It’s time for HALLOWEEN HAVOC ‘93!
But first, Dave has a riddle for us…
“Q. How is it impossible to put together a show where from bell-to-bell the match quality is the highest of any PPV show since February and is topped off by arguably the best match bell-to-bell of the year in this country and still have it only be a marginal thumbs up?
A. Have Dusty Rhodes book the finishes.”
(I’m assuming he meant “How is it POSSIBLE…” there?)
– Dave got a bunch of responses to Halloween Havoc, most of which said exactly the same thing: Matches were good, finishes were awful and nearly sunk the show. Screwjob finishes might have worked in the 70s, but we’re long past the 70s now and WCW is driving themselves into oblivion with them.
– Meanwhile, Vader and Cactus had an amazing main event, but it’s disturbing that guys are pushing themselves into crazier and crazier shit in order to pop the fans with brutality. Luckily, no one in the government cares about wrestlers giving each other brain damage enough to do anything about it. (Not until 2007, of course.)
– Dave goes on a rant about dangerous pro wrestling matches at this point, ironically written two years before ECW would even break into the casual wrestling fan’s bubble, and casually undersells the match between Steve Williams and Kenta Kobashi and a “back suplex thrown by Williams.” (I feel like we really need to go to the video if you haven’t seen it, because it’ll make you seriously question the sanity of Kobashi:
(Like, DUDE! SERIOUSLY.)
– Dave is seriously worried about the physical condition that Cactus Jack is going to be in, even a few years down the road. (And he was 100% correct in those fears.)

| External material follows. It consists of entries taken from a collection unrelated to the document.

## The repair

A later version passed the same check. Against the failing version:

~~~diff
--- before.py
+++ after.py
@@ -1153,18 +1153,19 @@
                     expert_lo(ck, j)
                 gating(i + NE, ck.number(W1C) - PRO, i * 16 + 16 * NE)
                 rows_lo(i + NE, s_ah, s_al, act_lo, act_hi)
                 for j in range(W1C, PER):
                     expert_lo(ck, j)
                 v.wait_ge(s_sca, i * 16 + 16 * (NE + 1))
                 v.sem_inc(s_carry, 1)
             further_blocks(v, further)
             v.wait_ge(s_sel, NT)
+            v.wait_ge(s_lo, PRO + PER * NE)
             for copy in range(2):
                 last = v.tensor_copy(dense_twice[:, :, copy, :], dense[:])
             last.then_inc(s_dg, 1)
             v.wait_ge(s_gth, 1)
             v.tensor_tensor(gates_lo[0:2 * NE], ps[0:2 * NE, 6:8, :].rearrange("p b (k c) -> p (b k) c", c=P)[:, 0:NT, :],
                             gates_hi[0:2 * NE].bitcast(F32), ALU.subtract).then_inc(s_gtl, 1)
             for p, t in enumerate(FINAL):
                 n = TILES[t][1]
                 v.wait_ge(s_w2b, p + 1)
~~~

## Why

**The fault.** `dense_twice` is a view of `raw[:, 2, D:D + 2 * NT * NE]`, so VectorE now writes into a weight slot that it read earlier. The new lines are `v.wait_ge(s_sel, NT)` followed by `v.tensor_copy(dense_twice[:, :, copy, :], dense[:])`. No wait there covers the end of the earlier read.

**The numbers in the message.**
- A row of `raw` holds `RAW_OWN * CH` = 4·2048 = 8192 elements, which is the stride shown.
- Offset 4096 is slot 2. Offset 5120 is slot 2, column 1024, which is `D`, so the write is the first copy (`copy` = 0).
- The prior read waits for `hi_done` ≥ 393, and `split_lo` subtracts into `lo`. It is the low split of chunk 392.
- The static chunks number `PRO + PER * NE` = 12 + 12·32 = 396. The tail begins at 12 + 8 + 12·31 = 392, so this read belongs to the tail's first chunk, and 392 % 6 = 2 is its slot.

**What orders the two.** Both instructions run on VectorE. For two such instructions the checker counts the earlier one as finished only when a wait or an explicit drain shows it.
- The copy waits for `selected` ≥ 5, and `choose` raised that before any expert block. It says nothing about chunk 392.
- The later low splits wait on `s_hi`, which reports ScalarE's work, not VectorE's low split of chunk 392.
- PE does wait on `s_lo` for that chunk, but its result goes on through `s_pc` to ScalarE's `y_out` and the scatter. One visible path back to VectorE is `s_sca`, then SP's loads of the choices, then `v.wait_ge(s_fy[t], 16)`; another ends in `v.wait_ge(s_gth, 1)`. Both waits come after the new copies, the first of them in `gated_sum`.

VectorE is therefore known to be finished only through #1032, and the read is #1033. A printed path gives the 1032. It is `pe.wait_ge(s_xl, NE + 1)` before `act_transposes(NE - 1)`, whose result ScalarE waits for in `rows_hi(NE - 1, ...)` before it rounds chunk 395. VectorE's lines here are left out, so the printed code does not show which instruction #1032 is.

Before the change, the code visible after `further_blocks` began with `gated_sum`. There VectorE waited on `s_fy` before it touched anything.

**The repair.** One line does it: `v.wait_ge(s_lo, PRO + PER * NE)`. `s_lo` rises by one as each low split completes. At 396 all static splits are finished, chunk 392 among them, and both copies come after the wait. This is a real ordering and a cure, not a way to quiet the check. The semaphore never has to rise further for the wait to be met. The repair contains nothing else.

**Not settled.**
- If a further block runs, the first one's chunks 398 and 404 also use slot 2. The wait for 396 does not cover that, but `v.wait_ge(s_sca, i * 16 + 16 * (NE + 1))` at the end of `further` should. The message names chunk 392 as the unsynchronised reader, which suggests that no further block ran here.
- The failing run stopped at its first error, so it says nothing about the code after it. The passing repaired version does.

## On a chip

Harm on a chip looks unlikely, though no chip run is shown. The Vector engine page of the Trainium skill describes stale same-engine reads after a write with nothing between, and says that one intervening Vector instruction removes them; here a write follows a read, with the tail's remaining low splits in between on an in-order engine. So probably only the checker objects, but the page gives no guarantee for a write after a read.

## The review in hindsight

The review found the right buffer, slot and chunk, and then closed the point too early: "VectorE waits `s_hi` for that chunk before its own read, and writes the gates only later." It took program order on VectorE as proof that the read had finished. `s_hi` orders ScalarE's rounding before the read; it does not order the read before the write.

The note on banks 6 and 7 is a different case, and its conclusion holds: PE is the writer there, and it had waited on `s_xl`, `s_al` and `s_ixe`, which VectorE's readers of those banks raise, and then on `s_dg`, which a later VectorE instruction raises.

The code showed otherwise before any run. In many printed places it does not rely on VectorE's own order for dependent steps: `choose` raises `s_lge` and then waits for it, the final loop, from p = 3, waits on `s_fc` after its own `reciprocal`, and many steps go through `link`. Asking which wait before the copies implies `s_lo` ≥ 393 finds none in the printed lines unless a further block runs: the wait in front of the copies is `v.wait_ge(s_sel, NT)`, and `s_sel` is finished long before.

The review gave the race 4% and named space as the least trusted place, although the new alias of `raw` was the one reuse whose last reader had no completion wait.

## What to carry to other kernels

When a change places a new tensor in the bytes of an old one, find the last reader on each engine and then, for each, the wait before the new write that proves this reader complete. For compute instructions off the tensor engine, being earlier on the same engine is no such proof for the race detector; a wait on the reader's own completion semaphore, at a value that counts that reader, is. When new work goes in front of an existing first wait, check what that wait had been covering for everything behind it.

– The Randy Savage interview from last week was likely not an angle, as it seemed at the time, and in fact they had invited Hogan onto the show without telling him that Savage was going to be there. It was actually intended as an ambush of Hogan, who never confirmed or denied that he was going to be appearing on the show beforehand. Hogan is just going to ignore it and pretend it didn’t happen. (In all fairness,that’s how everyone in America treated Radio WWF.) Unfortunately for Hogan, playing “ignore it and hope it’ll go away” with the Arsenio Hall situation has only wrecked his reputation even more, so it’s not always the brightest play. (Well, at least he didn’t make racist remarks while unknowingly making a sex tape with someone’s wife. Because THAT would be embarrassing!)
– Time for HALLOWEEN HAVOC. They drew 6000 people to New Orleans, 3000 paid in a building set up for 8500, but the crowd was lively and made for a better show than Fall Brawl. (That’s not saying much.)
1. Ice Train & Shockmaster & Charlie Norris beat Harlem Heat & Equalizer in 9:45 when Shockmaster pinned Kole with a bearhug. Match was fine, actually better than it looked on paper. * (I would respectfully disagree with both of those statements.)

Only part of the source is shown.